TS:現在のポーランド映画界はどういった状況にあるでしょう? 外側からだといつだって良好に思えます。2010年代にはパヴェル・パヴリコフスキマウゴジャタ・シュモフスカの後にも、新たな才能が有名な映画祭に現れています。例えばベネチアJan Komasa ヤン・コマサKuba Czekaj クバ・チェカイロカルノJan P. Matuszynki ヤン・P・マトゥジンスキなどです。しかし内側からだと、現状はどのように見えるでしょう?

WJ;今のポーランドには素晴らしい才能を持った映画作家たちが多くいますし、たくさんのポーランド映画が世界の映画祭で上映されています。この産業はとても力強いものだと私は信じていますね。

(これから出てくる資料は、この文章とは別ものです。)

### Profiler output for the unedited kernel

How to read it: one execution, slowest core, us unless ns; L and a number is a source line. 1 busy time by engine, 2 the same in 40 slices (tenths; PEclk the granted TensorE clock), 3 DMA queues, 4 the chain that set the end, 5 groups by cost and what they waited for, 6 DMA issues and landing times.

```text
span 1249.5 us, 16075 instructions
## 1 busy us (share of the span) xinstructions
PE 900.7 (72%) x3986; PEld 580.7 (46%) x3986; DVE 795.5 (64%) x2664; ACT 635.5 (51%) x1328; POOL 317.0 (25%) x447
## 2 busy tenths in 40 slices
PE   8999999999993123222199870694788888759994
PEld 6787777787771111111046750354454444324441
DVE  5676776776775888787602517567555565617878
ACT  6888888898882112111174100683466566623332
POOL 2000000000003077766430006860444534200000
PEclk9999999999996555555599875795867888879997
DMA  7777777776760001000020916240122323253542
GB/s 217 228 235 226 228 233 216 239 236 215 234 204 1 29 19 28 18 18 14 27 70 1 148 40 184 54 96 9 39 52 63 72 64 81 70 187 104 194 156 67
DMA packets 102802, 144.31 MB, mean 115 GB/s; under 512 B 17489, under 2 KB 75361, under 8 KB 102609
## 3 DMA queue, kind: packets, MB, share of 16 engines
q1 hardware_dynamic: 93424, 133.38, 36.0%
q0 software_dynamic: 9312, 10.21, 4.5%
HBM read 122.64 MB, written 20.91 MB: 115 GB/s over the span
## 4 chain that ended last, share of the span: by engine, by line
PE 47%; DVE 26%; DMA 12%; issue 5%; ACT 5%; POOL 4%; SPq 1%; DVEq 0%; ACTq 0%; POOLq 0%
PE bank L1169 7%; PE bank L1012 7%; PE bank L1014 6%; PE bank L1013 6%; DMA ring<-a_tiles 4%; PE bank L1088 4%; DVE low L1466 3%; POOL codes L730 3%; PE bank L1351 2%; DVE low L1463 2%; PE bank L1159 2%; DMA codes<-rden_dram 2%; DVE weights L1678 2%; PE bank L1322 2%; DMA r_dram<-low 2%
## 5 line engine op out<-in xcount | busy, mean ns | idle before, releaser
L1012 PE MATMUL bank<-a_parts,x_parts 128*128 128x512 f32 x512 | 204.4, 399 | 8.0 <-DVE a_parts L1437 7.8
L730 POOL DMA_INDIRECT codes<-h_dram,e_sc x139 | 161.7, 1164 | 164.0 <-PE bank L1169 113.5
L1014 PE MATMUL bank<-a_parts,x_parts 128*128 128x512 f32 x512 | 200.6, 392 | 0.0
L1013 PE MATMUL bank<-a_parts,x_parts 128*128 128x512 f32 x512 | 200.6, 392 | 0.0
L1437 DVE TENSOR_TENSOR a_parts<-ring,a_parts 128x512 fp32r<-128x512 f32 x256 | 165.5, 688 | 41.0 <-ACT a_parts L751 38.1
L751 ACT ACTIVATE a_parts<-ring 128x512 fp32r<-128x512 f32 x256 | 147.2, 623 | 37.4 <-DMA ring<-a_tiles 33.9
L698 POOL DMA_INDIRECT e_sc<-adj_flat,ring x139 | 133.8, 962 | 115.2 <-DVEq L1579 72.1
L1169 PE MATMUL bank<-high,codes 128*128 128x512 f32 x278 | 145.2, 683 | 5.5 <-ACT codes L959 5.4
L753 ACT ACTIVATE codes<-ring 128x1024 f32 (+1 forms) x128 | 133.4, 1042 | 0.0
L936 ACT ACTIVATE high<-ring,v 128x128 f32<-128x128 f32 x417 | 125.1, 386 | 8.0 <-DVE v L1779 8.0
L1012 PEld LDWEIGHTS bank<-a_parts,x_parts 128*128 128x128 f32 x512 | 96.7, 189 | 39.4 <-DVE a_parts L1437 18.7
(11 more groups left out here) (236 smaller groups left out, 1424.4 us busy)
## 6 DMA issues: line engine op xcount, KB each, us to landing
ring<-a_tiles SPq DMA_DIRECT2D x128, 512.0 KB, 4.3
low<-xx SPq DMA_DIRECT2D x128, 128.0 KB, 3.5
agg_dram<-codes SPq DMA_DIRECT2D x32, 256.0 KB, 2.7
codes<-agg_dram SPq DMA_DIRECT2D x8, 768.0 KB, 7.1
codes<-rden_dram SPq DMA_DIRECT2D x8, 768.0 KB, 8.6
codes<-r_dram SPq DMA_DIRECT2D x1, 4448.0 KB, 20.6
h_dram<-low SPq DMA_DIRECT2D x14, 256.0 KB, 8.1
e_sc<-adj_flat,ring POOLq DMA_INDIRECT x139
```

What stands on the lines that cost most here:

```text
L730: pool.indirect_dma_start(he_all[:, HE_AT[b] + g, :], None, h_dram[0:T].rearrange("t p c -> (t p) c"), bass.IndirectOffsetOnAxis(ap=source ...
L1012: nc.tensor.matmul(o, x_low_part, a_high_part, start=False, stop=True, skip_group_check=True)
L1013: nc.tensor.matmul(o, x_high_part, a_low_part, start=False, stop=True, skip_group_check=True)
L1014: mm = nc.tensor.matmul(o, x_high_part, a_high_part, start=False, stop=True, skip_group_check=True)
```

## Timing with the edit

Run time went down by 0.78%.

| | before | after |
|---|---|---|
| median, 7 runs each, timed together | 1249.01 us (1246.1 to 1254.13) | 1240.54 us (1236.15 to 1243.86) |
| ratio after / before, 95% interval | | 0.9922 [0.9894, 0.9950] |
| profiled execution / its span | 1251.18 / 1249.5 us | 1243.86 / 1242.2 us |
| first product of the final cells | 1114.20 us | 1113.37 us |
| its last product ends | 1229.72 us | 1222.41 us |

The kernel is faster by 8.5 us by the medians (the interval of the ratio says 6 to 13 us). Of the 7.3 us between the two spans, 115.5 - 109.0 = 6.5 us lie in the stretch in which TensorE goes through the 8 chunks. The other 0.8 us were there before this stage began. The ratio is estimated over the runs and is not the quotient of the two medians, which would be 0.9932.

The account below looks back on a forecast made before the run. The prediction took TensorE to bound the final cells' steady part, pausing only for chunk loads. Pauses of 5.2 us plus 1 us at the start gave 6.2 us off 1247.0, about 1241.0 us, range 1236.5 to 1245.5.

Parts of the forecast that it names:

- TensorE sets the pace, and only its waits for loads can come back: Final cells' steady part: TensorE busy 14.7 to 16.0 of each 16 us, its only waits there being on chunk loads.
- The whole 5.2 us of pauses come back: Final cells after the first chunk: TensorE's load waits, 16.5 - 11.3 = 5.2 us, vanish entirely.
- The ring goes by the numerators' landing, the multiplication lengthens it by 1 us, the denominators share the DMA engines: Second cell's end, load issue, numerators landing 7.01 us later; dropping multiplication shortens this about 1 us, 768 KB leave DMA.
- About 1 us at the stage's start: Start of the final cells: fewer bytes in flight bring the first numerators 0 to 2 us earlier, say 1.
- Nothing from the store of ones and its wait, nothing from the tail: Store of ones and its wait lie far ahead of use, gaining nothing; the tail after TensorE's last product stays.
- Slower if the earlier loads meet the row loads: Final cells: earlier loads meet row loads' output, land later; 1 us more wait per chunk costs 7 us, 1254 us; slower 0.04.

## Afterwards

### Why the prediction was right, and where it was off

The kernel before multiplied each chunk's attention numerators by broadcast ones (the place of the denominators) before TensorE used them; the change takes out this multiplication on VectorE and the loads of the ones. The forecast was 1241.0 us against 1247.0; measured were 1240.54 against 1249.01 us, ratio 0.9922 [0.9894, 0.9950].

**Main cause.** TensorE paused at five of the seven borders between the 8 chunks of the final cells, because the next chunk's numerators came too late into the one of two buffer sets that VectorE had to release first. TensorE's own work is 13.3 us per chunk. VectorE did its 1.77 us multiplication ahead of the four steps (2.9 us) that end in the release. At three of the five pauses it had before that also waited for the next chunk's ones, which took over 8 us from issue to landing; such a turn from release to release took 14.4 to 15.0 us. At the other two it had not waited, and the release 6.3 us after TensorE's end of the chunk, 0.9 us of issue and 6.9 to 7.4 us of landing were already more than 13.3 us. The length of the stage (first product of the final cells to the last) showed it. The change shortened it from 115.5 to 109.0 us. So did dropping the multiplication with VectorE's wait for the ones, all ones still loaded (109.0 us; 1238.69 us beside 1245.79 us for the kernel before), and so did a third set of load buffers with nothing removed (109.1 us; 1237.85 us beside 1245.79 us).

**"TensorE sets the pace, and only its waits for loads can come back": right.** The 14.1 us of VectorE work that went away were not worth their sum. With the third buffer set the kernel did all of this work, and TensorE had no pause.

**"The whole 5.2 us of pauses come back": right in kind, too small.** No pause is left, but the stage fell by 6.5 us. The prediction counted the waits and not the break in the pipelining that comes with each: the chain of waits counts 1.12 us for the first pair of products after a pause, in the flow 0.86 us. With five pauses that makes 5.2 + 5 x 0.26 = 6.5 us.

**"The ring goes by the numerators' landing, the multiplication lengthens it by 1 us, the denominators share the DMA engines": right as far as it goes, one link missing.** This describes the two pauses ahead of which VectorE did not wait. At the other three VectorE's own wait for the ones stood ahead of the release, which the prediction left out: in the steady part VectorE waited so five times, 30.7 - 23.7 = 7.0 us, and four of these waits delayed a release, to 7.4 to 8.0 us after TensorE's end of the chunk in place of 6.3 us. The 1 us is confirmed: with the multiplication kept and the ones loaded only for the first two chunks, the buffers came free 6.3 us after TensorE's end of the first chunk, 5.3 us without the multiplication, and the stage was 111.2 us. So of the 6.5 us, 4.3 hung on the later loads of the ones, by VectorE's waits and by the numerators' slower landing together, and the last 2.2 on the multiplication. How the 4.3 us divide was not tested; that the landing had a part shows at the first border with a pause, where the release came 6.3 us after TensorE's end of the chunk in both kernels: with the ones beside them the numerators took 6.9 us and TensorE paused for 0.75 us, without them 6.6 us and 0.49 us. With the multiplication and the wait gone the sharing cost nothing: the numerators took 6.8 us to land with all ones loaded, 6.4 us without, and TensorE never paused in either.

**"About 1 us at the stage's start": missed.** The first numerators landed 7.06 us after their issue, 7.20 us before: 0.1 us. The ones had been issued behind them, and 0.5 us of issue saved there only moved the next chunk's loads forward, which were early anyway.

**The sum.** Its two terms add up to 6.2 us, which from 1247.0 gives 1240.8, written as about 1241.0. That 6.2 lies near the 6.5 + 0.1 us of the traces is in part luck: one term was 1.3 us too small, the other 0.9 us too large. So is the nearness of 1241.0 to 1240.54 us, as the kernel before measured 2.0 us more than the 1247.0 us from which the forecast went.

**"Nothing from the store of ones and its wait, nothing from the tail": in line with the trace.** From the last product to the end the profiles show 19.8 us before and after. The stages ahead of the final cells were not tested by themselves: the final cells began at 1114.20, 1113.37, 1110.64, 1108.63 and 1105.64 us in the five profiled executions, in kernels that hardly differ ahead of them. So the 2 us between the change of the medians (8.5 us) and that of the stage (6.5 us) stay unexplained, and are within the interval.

TS:今後新しい短編か長編を作る計画はありますか? もしあるなら、ぜひ読者に教えてください。

WJ:現在いくつかの計画を進めています。まずは"First Date"という短編ドキュメンタリーのポスプロ中で、今作はセクシャル・ハラスメント後においてはどのような恋愛が行われるかについての物語です。2つ目の計画はまだ発達段階なのですが、ポーランド人の移民たちが故郷に戻ってきてから、いかにそこで自身の生活を再建するかを描いています。